[Start of section]

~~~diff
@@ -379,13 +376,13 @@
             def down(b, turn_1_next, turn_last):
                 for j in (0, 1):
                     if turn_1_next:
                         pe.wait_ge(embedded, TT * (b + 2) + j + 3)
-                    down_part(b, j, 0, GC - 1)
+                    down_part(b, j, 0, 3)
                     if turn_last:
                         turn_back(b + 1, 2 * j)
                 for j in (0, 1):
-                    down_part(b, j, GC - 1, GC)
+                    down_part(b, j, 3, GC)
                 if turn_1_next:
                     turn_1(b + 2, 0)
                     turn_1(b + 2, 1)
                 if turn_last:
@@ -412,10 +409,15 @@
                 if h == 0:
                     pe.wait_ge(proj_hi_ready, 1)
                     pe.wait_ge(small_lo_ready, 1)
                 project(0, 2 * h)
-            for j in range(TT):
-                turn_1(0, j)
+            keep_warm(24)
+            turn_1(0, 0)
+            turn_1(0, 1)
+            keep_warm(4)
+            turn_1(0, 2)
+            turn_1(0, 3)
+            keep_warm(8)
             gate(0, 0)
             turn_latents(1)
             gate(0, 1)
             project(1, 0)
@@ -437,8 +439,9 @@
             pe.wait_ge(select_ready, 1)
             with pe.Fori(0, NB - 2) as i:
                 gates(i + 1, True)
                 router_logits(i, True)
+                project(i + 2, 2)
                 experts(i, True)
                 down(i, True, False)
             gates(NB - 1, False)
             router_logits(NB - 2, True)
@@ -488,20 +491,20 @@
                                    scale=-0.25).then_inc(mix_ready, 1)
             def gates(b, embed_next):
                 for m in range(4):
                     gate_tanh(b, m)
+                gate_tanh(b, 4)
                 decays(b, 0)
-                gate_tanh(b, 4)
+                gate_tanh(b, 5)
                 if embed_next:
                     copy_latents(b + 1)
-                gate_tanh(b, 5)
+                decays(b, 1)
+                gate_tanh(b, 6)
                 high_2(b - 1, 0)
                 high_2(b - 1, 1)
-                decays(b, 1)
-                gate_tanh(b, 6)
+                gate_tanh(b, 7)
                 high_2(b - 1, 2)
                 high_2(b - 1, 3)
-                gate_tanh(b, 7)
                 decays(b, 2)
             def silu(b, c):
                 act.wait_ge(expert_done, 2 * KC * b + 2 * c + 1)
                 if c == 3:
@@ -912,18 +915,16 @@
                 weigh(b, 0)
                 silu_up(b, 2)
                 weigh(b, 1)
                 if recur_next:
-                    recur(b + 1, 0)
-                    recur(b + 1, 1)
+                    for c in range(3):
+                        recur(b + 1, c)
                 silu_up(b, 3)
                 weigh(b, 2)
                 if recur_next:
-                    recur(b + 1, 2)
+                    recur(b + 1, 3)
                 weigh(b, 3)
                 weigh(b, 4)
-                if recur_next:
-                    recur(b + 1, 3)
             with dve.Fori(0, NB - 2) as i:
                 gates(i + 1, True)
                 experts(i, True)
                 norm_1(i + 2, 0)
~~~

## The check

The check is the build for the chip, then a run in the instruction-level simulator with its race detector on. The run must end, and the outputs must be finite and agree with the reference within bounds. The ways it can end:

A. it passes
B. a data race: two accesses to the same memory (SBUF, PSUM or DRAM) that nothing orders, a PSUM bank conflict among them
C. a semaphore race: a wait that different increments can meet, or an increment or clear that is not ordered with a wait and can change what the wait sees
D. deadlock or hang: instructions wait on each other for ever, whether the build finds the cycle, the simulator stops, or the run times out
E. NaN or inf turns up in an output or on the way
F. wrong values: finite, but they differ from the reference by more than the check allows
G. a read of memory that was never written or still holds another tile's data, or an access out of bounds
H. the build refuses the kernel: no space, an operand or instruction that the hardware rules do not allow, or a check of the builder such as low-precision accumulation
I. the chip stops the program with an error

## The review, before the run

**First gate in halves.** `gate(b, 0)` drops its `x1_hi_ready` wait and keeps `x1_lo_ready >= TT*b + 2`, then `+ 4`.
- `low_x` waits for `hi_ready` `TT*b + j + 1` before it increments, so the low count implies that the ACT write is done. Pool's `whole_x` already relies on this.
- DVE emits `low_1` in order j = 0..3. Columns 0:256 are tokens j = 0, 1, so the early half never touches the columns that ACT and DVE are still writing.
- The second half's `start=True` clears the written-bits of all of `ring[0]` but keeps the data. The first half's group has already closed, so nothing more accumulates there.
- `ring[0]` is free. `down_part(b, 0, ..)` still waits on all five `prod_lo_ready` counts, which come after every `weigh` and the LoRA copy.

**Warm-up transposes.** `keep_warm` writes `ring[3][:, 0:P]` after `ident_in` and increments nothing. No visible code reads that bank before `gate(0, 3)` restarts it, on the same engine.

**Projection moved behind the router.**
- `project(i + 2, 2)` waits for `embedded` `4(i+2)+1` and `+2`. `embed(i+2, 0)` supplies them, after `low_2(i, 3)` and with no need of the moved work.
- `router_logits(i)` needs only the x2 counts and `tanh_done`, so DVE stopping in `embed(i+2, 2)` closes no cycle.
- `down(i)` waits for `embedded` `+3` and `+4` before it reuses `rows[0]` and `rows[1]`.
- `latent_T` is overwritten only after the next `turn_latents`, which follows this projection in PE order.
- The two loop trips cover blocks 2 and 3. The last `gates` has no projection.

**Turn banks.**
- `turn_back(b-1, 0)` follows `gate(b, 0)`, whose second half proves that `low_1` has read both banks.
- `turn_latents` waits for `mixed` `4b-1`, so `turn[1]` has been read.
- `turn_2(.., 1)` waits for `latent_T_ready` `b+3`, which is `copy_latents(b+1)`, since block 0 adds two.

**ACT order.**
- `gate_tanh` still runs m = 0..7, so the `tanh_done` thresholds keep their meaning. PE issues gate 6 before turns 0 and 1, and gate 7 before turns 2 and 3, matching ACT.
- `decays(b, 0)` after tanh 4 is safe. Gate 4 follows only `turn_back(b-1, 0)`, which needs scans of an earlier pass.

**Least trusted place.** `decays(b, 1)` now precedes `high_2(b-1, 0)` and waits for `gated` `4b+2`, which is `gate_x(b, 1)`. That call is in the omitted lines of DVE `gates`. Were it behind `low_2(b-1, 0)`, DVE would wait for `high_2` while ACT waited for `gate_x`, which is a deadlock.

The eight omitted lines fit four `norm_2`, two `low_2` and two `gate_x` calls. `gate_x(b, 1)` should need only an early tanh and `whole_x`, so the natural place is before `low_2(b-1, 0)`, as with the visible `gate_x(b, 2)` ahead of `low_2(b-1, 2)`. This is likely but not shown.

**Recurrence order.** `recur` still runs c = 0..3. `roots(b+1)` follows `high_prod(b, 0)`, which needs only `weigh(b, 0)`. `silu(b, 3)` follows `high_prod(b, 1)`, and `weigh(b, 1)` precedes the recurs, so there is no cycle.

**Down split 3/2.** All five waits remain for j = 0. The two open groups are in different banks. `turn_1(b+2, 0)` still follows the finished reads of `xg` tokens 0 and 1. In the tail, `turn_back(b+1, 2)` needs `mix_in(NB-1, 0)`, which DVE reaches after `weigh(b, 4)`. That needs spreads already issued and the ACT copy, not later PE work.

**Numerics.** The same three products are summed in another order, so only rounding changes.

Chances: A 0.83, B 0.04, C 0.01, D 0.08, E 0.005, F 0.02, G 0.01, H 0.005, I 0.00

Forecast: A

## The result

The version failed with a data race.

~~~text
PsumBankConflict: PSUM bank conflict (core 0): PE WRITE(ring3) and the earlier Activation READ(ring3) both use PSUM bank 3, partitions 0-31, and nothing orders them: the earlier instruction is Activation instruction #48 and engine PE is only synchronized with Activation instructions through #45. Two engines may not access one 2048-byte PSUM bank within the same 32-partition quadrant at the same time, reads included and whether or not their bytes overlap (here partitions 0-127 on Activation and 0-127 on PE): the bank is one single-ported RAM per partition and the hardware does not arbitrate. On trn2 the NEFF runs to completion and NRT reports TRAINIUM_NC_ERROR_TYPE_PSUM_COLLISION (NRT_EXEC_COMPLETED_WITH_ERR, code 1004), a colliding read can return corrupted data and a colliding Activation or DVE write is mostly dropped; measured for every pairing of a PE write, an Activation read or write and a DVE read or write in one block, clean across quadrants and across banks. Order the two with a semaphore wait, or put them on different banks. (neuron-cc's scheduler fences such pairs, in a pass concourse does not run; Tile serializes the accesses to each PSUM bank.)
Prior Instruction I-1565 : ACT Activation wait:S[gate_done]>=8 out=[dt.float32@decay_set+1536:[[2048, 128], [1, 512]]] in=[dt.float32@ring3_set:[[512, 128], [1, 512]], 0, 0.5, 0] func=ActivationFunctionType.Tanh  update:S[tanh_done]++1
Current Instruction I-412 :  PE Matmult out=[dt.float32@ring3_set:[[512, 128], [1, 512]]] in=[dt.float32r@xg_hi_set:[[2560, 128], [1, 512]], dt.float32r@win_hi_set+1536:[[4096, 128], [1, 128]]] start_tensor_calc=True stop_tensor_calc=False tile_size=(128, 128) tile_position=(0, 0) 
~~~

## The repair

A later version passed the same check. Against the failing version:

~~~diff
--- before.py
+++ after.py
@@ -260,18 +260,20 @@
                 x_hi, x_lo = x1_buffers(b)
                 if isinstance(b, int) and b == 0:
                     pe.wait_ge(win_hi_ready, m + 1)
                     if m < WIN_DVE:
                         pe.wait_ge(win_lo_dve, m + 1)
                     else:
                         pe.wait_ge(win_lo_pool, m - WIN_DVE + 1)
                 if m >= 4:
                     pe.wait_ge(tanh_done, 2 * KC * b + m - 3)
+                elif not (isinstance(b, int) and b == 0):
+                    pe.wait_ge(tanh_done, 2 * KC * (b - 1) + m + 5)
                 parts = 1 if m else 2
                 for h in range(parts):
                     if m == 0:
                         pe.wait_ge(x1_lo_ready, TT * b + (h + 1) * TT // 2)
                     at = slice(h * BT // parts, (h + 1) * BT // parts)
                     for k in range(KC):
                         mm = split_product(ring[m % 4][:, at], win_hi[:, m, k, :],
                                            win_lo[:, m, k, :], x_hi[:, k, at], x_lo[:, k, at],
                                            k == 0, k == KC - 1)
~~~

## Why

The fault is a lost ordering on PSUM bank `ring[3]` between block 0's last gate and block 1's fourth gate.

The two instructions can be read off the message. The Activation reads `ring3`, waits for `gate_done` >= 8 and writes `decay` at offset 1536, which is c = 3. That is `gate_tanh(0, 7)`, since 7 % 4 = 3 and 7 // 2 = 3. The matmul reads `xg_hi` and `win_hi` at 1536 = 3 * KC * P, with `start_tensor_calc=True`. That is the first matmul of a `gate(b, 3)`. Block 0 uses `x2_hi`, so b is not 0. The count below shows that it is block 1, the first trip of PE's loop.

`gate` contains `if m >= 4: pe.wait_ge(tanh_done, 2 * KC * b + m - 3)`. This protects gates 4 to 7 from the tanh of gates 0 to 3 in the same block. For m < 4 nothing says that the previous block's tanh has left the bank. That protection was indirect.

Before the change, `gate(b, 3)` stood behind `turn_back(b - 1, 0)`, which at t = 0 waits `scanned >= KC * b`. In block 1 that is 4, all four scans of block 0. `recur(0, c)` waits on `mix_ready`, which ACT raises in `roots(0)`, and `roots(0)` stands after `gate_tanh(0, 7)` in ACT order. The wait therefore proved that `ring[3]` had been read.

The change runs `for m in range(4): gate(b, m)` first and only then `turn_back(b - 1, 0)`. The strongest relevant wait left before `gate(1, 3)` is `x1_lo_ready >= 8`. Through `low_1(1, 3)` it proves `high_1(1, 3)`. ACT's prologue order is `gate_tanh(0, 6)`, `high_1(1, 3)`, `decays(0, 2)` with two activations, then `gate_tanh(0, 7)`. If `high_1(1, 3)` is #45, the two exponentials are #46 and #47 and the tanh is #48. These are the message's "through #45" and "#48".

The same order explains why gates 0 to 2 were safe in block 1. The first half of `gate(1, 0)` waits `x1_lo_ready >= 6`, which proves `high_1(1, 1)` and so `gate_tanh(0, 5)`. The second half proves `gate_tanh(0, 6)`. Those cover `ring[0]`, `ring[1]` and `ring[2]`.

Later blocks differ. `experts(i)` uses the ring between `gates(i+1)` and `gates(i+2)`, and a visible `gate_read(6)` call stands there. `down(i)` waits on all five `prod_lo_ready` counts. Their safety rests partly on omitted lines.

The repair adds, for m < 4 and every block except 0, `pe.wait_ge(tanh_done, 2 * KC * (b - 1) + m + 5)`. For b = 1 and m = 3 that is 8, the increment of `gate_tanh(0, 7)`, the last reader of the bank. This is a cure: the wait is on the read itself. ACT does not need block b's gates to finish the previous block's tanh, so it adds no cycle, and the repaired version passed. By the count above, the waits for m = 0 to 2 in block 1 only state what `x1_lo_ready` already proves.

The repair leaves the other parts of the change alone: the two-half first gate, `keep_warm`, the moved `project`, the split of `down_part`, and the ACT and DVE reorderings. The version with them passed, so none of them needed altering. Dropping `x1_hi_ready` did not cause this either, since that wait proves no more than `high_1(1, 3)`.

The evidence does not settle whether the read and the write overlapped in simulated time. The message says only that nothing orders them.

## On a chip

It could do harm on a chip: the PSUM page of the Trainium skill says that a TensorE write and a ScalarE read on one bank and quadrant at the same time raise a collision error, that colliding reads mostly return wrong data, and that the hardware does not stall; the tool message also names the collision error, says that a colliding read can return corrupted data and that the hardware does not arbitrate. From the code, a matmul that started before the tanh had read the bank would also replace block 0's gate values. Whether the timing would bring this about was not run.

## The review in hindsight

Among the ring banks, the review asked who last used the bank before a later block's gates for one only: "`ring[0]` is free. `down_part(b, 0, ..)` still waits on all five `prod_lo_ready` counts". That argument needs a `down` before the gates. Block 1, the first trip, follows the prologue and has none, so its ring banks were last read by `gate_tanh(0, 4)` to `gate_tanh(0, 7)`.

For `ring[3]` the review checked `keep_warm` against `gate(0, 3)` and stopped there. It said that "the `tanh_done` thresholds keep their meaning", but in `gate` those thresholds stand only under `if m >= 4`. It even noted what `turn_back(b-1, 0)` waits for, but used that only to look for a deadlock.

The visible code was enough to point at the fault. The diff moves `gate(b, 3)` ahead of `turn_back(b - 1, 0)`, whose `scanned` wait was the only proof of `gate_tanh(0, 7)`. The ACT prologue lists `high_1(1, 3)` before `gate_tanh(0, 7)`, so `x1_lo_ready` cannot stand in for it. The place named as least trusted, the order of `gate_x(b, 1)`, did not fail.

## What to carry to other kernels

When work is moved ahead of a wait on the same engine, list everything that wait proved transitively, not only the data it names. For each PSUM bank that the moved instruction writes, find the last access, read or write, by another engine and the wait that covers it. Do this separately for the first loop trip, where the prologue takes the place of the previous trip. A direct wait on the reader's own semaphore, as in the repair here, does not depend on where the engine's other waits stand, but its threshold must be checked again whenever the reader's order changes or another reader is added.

[End of section]

What the exercise asks ::
Above are the entries. Quote exactly the lines from the one bearing "read both banks." through the one bearing "3, matching ACT.".

Reply to the task ::
- `turn_back(b-1, 0)` follows `gate(b, 0)`, whose second half proves that `low_1` has read both banks.
- `turn_latents` waits for `mixed` `4b-1`, so `turn[1]` has been read.
- `turn_2(.., 1)` waits for `latent_T_ready` `b+3`, which is `copy_latents(b+1)`, since block 0 adds two.

**ACT order.**
- `gate_tanh` still runs m = 0..7, so the `tanh_done` thresholds keep their meaning. PE issues gate 6 before turns 0 and 1, and gate 7 before turns 2 and 3, matching ACT.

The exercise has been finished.